Instructions to follow |
Below are the entries; return every line among them that holds the word "None".

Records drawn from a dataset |
↓↓↓

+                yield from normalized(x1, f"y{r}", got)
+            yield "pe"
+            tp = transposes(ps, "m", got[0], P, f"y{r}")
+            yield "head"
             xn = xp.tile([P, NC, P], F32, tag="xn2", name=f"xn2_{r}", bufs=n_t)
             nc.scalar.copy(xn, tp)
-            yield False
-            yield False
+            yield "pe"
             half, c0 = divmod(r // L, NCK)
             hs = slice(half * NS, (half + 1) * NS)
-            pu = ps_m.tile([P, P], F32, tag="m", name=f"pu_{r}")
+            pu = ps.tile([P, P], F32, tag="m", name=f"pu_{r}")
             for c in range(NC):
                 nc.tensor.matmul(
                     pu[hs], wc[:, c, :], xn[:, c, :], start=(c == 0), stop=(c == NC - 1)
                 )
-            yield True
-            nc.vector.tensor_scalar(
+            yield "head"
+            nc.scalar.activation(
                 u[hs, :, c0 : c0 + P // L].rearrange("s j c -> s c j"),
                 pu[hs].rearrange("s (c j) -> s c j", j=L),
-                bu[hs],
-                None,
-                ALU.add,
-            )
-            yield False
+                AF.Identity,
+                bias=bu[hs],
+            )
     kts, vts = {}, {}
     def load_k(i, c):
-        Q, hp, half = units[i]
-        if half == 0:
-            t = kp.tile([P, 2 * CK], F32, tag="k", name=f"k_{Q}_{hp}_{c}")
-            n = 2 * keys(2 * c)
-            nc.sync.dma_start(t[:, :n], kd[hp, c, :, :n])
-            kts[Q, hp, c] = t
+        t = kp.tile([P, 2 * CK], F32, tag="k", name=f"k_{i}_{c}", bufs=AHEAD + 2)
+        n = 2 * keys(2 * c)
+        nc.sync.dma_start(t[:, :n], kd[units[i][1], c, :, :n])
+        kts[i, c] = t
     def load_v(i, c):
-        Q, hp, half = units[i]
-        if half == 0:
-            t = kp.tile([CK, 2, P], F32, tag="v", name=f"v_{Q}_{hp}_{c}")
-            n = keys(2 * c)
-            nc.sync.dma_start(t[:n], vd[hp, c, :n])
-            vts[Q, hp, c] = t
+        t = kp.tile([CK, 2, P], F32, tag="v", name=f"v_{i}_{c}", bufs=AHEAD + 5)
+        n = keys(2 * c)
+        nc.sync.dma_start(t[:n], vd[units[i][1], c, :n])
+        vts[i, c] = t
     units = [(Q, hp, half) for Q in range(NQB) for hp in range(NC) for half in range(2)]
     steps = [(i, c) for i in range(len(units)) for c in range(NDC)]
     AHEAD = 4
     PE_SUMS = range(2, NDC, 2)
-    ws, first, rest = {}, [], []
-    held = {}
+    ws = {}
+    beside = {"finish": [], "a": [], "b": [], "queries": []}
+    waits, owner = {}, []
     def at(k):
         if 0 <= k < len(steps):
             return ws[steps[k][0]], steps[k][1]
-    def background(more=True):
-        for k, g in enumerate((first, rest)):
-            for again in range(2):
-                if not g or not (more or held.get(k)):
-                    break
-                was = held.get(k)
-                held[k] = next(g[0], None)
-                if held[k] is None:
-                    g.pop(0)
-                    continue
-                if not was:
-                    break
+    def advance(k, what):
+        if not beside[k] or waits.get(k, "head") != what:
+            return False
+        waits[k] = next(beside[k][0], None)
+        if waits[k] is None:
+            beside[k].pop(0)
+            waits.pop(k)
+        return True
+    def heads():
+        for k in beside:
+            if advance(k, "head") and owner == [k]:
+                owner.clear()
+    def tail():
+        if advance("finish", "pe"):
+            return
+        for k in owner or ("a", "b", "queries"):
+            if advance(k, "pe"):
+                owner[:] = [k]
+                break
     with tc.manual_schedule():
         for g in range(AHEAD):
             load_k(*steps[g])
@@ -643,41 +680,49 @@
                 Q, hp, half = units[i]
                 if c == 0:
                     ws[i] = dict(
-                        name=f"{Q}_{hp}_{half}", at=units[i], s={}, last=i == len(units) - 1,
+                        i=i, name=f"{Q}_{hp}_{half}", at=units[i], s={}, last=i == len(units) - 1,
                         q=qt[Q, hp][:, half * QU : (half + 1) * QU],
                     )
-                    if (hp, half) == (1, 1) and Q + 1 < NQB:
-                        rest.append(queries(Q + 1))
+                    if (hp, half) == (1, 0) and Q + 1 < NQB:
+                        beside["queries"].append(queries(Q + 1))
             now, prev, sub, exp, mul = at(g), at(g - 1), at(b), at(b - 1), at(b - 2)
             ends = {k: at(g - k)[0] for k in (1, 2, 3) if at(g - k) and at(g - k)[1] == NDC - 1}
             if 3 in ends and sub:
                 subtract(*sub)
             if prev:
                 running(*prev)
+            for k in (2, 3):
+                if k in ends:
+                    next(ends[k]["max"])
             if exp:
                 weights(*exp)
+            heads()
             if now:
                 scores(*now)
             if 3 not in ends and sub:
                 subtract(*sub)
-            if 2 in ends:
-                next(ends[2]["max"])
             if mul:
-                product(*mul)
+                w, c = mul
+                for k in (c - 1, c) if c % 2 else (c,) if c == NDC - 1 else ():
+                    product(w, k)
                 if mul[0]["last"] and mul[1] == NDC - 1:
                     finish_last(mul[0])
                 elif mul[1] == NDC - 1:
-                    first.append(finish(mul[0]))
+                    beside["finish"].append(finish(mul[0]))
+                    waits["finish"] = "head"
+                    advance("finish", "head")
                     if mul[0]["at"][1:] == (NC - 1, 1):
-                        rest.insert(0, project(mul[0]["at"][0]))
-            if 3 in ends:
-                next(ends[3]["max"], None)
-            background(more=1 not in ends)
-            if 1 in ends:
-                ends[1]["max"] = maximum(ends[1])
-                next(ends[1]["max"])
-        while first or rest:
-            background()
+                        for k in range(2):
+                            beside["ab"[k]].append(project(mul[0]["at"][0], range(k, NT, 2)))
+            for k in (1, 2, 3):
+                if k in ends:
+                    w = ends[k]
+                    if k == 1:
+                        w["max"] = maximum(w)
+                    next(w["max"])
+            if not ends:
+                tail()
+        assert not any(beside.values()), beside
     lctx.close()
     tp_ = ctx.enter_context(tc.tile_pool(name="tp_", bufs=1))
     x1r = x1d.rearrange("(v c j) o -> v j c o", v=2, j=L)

↑↑↑

Solved exercise |
-                None,
-                held[k] = next(g[0], None)
-                if held[k] is None:
+        waits[k] = next(beside[k][0], None)
+        if waits[k] is None:
-                next(ends[3]["max"], None)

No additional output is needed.